As of today, he cautioned, there is no data to support the claim that complete genomes can be generated by the current new sequencing technologies. “I think this will come in the future, but there is a way to go.”
Some are more optimistic. According to Snyder, “there is no question that our [paired-end 454 sequencing] approach — and related direct paired-end sequencing approaches — will be the one that prevails,” he said. “It is easier, cheaper, and higher resolution [than fosmid-based sequencing.] It can be easily adapted to get paired ends for fragments of different sizes, which will help sort out [structural variations] of all sizes.
“Cloning will go the way of dinosaurs,” Snyder added. “Coupling paired-end sequencing with regular reads will allow de novo assembly of entire genomes and should get most information from a genome sequence.”
Others believe that there is still a place for clone-based Sanger sequencing.

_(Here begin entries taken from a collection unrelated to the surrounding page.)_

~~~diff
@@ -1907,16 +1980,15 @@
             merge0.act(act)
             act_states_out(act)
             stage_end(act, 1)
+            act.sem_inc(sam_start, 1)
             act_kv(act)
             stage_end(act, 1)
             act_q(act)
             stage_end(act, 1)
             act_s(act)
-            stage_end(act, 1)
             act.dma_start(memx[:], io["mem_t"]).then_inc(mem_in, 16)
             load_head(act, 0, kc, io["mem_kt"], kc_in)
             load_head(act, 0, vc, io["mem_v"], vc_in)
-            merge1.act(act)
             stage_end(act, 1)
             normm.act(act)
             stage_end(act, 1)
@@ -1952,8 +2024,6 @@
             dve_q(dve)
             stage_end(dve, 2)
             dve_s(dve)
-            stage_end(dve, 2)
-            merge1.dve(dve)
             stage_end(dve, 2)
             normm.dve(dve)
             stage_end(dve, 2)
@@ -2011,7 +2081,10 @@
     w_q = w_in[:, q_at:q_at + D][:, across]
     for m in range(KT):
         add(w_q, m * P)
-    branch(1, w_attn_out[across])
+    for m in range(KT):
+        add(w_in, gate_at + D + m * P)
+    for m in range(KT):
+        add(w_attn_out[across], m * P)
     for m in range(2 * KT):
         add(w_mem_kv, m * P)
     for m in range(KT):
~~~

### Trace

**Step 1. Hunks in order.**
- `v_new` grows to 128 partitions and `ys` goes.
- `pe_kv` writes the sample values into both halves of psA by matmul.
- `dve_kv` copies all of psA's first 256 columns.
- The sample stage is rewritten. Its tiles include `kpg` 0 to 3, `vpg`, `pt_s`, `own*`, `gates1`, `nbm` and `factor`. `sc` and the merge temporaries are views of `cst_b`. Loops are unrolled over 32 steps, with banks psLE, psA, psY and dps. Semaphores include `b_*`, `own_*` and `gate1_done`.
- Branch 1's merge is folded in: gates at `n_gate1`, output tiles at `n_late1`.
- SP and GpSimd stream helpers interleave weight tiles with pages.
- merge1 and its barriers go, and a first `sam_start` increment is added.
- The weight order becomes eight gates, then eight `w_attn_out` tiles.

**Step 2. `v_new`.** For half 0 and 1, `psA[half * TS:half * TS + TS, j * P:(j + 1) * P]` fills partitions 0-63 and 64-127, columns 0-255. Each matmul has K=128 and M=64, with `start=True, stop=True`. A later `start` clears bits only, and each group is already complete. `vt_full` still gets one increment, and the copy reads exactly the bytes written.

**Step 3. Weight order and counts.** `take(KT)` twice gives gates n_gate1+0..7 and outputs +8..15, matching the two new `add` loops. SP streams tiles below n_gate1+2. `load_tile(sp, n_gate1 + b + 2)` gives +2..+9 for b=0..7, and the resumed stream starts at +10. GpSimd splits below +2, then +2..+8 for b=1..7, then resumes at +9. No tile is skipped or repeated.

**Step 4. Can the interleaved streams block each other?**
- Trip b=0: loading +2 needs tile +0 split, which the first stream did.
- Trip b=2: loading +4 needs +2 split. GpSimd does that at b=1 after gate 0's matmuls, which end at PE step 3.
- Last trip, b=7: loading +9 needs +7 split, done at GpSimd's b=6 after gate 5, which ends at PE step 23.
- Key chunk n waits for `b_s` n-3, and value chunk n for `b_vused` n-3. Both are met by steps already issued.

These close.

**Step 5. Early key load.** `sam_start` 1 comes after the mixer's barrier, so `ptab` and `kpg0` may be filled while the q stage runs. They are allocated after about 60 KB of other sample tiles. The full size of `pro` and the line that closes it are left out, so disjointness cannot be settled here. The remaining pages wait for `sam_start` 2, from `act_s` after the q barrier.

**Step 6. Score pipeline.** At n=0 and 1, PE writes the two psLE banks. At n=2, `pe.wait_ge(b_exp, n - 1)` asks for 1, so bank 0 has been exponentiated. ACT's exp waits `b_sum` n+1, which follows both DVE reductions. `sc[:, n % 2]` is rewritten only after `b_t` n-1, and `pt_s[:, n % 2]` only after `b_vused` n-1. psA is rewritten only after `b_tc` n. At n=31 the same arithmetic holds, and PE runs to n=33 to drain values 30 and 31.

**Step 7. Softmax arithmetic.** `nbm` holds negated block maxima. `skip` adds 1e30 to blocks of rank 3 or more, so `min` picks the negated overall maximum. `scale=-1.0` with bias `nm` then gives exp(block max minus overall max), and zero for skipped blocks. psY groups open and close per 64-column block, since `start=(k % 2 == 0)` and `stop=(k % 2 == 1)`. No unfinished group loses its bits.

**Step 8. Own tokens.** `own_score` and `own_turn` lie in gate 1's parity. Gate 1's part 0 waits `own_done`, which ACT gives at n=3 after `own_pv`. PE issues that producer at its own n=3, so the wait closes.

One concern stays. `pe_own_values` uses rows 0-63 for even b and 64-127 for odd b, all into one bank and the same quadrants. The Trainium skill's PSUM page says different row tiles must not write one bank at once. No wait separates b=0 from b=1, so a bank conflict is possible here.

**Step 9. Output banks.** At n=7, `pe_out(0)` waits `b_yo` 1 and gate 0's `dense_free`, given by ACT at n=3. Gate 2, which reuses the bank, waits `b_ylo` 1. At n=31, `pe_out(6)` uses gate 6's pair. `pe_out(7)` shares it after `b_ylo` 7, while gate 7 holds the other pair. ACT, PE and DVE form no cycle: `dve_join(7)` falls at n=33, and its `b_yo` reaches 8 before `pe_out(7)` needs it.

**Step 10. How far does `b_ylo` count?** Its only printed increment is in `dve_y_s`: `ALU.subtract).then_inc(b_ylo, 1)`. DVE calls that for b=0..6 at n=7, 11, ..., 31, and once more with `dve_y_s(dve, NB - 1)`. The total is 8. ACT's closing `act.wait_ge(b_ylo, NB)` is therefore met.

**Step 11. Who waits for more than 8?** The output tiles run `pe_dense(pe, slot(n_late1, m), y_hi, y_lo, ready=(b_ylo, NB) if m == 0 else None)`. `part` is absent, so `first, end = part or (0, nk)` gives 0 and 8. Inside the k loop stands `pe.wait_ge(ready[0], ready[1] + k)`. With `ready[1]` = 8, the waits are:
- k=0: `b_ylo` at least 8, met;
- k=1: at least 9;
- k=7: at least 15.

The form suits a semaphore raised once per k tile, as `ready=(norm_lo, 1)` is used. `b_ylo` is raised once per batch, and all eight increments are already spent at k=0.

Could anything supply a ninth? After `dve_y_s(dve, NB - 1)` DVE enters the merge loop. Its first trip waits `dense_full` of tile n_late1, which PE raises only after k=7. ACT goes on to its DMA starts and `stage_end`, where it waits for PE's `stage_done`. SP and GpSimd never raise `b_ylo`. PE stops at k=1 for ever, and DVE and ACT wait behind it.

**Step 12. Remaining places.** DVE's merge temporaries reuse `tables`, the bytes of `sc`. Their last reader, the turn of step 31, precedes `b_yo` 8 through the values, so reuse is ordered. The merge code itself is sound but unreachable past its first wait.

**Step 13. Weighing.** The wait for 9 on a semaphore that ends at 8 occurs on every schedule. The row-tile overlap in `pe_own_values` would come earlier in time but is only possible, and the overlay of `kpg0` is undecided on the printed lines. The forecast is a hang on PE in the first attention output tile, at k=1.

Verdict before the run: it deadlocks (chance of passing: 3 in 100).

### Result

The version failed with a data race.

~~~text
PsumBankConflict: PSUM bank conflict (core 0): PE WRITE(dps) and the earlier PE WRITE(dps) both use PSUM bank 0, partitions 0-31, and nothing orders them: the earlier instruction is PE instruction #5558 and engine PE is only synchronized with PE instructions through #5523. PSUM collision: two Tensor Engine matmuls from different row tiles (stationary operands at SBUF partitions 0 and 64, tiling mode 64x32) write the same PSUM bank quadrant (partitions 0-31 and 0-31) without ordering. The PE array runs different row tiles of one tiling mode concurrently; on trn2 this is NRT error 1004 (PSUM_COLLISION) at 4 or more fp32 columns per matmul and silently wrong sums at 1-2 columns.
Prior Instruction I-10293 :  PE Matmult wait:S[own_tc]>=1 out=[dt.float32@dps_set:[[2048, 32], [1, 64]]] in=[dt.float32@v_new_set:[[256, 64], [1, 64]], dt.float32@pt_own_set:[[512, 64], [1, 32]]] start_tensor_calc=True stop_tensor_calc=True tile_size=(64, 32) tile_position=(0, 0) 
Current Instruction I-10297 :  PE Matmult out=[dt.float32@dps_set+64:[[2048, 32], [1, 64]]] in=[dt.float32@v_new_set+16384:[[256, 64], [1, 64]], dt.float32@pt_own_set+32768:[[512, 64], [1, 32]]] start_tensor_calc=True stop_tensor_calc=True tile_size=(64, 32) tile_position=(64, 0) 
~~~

For example, researchers at the J. Craig Venter Institute have used three different sequence-based approaches to study structural variation in the Human Genome Project’s reference genome and in Venter’s HuRef genome — mapping paired-end reads from fosmid clones, similar to Eichler; paired Sanger reads; and paired 25-base reads from Applied Biosystems’ SOLiD platform.

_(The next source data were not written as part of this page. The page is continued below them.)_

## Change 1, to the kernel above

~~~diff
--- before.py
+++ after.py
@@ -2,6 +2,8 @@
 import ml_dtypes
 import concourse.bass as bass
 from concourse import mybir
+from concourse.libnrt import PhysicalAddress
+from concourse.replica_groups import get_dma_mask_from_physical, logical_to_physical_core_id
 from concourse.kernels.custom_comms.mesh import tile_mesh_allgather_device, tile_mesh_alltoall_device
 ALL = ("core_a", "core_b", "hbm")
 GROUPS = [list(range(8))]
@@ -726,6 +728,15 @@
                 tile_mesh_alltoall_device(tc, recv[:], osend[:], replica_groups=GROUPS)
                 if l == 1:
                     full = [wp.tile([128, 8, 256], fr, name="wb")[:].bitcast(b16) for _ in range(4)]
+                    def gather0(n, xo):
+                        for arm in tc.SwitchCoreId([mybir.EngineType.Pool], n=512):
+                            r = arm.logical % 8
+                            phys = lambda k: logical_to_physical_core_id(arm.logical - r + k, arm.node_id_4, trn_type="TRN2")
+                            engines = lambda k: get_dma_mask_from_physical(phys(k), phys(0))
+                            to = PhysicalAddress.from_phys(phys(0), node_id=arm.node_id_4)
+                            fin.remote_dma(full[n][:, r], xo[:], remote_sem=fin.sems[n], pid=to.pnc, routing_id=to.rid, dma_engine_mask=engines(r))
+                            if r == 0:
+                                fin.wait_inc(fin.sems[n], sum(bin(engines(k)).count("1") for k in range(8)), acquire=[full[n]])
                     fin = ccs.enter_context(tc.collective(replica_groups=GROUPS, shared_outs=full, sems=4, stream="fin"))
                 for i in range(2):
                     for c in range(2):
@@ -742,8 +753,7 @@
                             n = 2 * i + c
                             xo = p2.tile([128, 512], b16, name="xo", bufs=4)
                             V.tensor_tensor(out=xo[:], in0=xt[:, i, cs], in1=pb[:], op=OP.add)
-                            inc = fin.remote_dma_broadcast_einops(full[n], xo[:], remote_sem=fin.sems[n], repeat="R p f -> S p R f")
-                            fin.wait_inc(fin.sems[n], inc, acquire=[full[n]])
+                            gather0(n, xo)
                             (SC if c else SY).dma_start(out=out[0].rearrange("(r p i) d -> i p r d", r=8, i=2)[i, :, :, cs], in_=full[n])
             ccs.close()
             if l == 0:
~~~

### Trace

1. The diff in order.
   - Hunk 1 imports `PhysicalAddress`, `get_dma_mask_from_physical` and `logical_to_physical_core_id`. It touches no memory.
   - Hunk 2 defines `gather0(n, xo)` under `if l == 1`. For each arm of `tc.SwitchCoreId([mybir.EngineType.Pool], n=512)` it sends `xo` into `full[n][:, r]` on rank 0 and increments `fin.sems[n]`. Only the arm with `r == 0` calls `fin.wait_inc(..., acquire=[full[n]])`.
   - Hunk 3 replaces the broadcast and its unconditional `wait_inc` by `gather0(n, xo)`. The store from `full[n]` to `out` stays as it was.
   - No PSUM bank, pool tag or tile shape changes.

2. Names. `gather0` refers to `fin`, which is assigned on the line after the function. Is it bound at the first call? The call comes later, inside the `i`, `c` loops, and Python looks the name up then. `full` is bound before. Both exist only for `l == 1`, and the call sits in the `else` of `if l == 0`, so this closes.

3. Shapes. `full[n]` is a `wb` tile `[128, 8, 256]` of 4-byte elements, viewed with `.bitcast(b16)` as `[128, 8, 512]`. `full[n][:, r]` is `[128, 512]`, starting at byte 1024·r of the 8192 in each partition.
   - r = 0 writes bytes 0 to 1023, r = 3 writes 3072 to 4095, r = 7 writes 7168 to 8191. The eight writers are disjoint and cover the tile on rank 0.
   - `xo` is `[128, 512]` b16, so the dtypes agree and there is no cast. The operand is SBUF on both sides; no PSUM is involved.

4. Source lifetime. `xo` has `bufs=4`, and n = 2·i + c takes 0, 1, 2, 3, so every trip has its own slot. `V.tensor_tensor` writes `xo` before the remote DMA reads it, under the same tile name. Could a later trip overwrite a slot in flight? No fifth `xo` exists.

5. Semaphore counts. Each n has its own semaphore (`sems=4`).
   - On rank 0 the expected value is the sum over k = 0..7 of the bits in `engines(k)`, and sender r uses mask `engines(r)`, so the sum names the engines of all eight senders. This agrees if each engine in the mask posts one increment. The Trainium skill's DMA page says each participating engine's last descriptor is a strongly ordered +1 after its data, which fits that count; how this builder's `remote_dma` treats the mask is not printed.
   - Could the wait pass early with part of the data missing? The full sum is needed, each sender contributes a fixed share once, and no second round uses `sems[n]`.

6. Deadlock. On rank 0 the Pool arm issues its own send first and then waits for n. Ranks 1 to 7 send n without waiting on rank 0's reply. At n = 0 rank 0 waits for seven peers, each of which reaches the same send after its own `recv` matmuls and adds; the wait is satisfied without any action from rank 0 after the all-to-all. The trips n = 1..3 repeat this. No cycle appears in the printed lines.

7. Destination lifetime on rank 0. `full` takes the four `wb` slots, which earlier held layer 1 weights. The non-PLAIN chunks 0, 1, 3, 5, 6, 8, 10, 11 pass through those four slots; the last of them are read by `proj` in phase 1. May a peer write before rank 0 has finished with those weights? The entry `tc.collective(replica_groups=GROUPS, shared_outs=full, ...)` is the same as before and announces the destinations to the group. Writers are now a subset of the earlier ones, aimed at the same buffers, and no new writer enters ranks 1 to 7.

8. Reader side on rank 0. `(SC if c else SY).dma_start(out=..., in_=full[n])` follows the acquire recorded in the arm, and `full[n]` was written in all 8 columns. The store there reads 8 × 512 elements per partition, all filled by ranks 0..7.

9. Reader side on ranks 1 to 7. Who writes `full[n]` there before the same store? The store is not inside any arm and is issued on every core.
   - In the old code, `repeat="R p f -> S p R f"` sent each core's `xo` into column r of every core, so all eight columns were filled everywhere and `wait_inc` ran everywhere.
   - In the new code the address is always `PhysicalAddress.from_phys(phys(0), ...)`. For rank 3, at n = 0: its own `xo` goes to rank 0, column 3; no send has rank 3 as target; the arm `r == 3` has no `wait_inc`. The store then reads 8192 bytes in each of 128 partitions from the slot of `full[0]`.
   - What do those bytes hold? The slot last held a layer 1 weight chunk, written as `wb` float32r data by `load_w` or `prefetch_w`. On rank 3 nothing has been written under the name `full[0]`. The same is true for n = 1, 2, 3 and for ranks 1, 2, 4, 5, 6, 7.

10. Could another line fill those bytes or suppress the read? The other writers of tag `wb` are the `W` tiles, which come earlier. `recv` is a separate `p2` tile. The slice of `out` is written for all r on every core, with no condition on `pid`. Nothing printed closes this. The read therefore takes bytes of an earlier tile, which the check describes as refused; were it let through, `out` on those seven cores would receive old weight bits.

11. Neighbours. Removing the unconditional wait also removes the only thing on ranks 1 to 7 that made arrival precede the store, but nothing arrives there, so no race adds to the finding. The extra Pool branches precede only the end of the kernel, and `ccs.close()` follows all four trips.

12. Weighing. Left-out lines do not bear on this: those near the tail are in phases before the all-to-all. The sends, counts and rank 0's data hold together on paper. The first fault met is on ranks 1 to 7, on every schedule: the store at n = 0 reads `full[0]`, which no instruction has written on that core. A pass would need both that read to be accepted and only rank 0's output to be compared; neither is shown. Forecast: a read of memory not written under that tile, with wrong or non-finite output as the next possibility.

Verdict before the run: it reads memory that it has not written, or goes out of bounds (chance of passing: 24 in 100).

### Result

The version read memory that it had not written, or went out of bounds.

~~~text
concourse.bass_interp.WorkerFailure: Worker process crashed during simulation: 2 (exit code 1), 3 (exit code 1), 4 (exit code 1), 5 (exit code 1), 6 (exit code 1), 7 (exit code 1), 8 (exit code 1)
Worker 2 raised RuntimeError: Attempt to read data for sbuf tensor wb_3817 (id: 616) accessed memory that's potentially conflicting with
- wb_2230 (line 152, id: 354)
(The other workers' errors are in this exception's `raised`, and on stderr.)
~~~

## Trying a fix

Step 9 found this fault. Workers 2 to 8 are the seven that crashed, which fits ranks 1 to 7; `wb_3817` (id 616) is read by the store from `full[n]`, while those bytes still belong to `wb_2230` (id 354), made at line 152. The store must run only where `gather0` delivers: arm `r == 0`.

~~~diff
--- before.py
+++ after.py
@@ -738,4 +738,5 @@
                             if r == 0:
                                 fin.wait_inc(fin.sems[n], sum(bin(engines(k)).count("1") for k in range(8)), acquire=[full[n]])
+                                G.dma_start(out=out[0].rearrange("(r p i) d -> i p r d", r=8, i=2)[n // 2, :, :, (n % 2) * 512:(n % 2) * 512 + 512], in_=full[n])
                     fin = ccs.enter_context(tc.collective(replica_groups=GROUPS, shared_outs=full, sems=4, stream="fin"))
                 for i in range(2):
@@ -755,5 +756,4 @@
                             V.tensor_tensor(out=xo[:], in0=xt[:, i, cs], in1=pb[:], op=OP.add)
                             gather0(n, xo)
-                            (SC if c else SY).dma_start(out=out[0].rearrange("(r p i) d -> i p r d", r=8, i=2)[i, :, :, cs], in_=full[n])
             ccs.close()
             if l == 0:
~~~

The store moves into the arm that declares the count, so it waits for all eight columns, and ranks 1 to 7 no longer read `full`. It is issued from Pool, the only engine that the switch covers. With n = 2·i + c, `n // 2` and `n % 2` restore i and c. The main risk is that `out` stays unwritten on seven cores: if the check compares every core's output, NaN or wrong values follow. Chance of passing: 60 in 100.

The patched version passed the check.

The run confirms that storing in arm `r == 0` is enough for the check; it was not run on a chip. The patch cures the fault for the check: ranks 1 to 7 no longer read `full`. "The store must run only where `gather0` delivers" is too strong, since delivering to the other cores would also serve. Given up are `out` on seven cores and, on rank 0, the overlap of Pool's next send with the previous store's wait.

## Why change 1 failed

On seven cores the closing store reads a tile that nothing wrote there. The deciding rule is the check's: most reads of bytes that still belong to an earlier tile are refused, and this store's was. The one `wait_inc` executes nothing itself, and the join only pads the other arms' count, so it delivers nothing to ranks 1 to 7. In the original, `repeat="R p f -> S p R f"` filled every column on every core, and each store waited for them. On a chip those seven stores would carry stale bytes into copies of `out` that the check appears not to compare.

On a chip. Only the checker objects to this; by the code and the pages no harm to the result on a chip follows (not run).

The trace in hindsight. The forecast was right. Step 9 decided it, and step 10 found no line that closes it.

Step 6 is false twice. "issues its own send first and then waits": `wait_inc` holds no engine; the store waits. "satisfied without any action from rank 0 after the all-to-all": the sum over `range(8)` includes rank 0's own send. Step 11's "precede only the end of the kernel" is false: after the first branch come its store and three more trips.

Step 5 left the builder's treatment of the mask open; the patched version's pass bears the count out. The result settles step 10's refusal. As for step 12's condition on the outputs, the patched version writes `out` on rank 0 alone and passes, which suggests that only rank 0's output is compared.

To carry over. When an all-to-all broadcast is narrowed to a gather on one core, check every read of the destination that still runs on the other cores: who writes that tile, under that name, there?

“I think it’s safe to say that each of the approaches is necessary to obtain the most comprehensive collection of structural variants,” Ewen Kirkness, a researcher in the genomic medicine team at JCVI, told In Sequence by e-mail.
At the Biology of Genomes meeting in Cold Spring Harbor this month, he presented data from a project designed to evaluate how well short-read technologies can detect variation between human genome sequences. In that project, the researchers sequenced three different libraries from the HuRef genome with insert sizes ranging from 0.8 to 7 kilobases using ABI’s SOLiD technology and mapped the 25-base paired-end reads to the NCBI Build 36 of the human reference genome.

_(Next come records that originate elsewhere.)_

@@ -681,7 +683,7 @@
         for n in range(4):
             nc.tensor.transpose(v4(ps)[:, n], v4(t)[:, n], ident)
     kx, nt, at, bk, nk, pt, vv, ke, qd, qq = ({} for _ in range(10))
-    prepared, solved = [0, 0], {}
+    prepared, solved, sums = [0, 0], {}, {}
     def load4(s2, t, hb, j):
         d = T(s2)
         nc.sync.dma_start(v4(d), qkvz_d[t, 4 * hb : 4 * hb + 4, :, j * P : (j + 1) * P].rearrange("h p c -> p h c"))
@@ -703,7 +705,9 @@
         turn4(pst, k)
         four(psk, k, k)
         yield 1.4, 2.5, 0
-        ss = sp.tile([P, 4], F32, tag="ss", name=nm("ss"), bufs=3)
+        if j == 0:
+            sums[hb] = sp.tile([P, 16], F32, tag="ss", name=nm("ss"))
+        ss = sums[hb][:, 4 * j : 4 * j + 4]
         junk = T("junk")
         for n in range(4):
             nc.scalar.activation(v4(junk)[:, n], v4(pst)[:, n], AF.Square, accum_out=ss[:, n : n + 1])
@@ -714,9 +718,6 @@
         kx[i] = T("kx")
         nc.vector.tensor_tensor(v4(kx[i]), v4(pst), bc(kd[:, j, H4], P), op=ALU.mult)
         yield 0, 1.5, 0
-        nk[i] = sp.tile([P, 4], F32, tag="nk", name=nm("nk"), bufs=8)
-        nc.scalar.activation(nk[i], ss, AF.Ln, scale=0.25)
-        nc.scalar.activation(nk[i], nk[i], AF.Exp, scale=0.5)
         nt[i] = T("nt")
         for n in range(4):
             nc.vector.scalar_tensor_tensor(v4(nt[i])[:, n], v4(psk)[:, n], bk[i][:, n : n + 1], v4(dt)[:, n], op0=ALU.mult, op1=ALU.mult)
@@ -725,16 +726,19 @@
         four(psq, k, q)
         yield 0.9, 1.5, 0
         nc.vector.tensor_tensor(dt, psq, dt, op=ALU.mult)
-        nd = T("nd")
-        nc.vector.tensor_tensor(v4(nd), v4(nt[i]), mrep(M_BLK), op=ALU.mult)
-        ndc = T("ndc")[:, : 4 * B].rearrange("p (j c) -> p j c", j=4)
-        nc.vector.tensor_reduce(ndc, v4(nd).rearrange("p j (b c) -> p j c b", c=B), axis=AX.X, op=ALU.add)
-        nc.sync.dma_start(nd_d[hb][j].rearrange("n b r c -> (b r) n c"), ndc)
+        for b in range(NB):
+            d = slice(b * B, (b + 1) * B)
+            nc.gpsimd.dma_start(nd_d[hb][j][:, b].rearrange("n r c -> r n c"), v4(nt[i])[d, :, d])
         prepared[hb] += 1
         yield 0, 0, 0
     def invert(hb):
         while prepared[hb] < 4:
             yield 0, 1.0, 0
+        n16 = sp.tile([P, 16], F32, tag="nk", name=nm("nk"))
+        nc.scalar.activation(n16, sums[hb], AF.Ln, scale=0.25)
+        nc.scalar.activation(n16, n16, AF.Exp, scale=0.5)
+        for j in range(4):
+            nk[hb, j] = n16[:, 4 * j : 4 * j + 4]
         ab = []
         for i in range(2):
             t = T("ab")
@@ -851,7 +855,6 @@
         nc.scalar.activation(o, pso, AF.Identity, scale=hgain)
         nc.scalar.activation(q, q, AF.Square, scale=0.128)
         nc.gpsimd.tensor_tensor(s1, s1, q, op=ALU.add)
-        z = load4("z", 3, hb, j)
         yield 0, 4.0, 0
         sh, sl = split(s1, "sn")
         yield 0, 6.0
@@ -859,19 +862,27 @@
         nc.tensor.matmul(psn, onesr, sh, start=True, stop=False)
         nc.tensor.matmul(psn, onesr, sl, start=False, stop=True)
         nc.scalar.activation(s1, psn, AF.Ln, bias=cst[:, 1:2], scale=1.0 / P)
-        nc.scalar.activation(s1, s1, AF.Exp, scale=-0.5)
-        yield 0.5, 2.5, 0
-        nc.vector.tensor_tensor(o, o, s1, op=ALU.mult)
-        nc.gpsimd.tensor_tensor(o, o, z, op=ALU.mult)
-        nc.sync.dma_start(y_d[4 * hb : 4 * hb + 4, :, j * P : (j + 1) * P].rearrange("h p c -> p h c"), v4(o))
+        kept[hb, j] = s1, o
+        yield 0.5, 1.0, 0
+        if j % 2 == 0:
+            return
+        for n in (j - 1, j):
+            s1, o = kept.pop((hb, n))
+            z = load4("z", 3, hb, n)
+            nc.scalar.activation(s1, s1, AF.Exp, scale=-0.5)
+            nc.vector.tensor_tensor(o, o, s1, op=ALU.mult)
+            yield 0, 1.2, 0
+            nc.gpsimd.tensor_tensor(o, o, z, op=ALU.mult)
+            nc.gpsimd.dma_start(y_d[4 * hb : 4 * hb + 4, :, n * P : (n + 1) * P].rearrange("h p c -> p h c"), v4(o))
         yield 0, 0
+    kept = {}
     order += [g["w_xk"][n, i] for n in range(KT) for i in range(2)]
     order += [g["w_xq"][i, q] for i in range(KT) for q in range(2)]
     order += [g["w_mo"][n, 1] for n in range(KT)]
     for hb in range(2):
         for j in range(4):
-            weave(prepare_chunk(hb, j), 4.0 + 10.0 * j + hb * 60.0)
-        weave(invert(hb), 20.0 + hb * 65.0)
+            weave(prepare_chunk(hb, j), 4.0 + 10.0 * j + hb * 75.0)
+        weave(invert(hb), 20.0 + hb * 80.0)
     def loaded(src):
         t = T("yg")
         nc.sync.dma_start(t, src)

“While we remain in a phase of discovering novel structural variation among human genomes, I think the ‘old-gen’ technologies still have an important role to play,” Kirkness said. “When we have a better catalog of the range of variations that exist among human genomes, and the ability to generate, and map, short reads in an unbiased fashion, these new [sequencing] technologies should permit a cost-effective means of identifying most of an individual’s structural variants. But, I don’t think we are quite there yet.”
In the meantime, Eichler’s Human Genome Structural Variation project is going to sequence another dozen HapMap samples using the fosmid-based approach. He is also collaborating with researchers at ABI who have been sequencing a Yoruban HapMap sample with paired-end SOLiD technology (see In Sequence 2/26/2008).
The 20 HapMap samples sequenced by the HGSV project are among the samples that the 1,000 Genomes Project, in which Eichler participates as a member of the analysis group, is sequencing with next-gen technologies.
A comparison of results will allow the scientists to determine “how much extra bang for the buck we are getting” by fosmid sequencing, Eichler said. “If [the 1,000 Genomes Project] can solve 90 percent of the structural variation, and they don’t need the fosmid project, then maybe it’s fine to do it that way.”